§ **Stored entries**
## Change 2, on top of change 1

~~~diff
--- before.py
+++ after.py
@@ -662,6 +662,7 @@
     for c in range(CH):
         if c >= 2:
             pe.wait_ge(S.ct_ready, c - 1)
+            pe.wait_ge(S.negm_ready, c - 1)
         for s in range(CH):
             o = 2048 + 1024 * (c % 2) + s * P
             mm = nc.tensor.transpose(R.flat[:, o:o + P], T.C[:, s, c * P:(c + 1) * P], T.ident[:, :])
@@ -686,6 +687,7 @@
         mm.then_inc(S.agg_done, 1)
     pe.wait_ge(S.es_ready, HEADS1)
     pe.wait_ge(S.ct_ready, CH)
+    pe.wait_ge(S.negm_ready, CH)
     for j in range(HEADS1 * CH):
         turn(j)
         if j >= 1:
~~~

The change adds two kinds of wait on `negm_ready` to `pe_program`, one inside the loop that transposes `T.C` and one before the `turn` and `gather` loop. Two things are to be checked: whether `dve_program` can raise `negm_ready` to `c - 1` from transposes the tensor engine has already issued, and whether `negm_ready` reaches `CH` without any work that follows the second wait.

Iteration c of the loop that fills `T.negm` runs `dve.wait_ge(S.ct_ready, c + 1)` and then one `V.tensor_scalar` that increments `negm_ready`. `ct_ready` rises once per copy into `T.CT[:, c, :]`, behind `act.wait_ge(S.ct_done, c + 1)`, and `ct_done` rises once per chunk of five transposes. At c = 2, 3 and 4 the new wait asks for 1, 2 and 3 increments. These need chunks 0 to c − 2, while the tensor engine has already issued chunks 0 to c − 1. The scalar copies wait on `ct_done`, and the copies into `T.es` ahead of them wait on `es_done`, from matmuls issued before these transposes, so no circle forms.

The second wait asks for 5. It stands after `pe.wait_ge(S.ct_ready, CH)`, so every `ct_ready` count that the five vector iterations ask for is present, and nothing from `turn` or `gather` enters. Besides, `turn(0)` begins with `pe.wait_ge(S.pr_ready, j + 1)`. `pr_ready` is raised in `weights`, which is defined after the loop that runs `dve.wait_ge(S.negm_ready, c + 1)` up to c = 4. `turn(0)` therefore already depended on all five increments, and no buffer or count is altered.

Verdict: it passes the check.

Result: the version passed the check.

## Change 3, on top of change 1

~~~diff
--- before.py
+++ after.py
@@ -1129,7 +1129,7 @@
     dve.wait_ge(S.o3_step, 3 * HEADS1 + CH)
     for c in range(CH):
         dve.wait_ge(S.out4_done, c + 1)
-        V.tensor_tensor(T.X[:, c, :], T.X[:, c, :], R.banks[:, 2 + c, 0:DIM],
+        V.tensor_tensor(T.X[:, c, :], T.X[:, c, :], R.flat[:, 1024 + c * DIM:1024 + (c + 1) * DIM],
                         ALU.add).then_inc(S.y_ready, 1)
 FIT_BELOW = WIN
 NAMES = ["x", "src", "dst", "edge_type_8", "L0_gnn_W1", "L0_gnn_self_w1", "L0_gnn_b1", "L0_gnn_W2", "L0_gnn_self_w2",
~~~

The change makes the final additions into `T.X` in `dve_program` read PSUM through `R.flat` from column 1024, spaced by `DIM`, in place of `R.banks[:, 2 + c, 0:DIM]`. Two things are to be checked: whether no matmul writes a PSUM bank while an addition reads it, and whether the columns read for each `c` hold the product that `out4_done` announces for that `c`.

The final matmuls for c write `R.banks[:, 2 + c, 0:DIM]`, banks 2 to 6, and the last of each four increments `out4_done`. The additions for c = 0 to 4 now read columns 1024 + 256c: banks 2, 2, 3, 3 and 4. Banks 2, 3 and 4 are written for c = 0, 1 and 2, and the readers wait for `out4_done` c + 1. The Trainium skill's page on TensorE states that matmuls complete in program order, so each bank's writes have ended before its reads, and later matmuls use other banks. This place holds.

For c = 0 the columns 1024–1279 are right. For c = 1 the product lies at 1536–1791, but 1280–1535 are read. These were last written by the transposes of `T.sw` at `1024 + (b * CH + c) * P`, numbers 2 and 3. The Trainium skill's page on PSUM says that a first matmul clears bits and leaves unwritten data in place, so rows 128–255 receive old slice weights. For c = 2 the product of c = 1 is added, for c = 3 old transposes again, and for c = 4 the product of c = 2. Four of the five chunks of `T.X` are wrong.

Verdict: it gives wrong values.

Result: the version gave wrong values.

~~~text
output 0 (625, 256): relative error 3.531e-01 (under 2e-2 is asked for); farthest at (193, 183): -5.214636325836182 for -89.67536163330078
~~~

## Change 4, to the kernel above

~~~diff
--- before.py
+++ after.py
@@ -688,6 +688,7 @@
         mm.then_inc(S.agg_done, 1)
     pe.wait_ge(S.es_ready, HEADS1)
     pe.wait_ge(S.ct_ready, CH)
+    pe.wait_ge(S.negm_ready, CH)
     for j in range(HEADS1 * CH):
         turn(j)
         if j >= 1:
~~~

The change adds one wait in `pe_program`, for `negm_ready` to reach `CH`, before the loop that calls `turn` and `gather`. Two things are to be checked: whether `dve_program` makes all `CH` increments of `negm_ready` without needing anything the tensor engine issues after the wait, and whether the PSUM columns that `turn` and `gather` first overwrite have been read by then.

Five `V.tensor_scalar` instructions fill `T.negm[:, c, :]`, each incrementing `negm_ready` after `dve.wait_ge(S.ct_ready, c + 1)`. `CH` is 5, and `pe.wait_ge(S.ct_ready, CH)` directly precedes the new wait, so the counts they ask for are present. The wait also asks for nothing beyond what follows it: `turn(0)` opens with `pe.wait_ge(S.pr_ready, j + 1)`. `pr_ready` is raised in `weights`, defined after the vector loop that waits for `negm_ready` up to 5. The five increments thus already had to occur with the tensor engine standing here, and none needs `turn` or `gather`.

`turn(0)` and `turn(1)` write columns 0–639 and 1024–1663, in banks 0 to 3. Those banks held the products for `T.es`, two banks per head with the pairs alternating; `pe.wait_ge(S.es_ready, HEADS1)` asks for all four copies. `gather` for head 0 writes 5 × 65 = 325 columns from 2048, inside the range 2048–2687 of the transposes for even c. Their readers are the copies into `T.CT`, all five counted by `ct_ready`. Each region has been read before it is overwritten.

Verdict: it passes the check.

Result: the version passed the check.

§ **WORK REQUEST**
In the entries above, find each line with "adds" and list it.

§ **ANSWER SECTION**
The change adds two kinds of wait on `negm_ready` to `pe_program`, one inside the loop that transposes `T.C` and one before the `turn` and `gather` loop. Two things are to be checked: whether `dve_program` can raise `negm_ready` to `c - 1` from transposes the tensor engine has already issued, and whether `negm_ready` reaches `CH` without any work that follows the second wait.
The change adds one wait in `pe_program`, for `negm_ready` to reach `CH`, before the loop that calls `turn` and `gather`. Two things are to be checked: whether `dve_program` makes all `CH` increments of `negm_ready` without needing anything the tensor engine issues after the wait, and whether the PSUM columns that `turn` and `gather` first overwrite have been read by then.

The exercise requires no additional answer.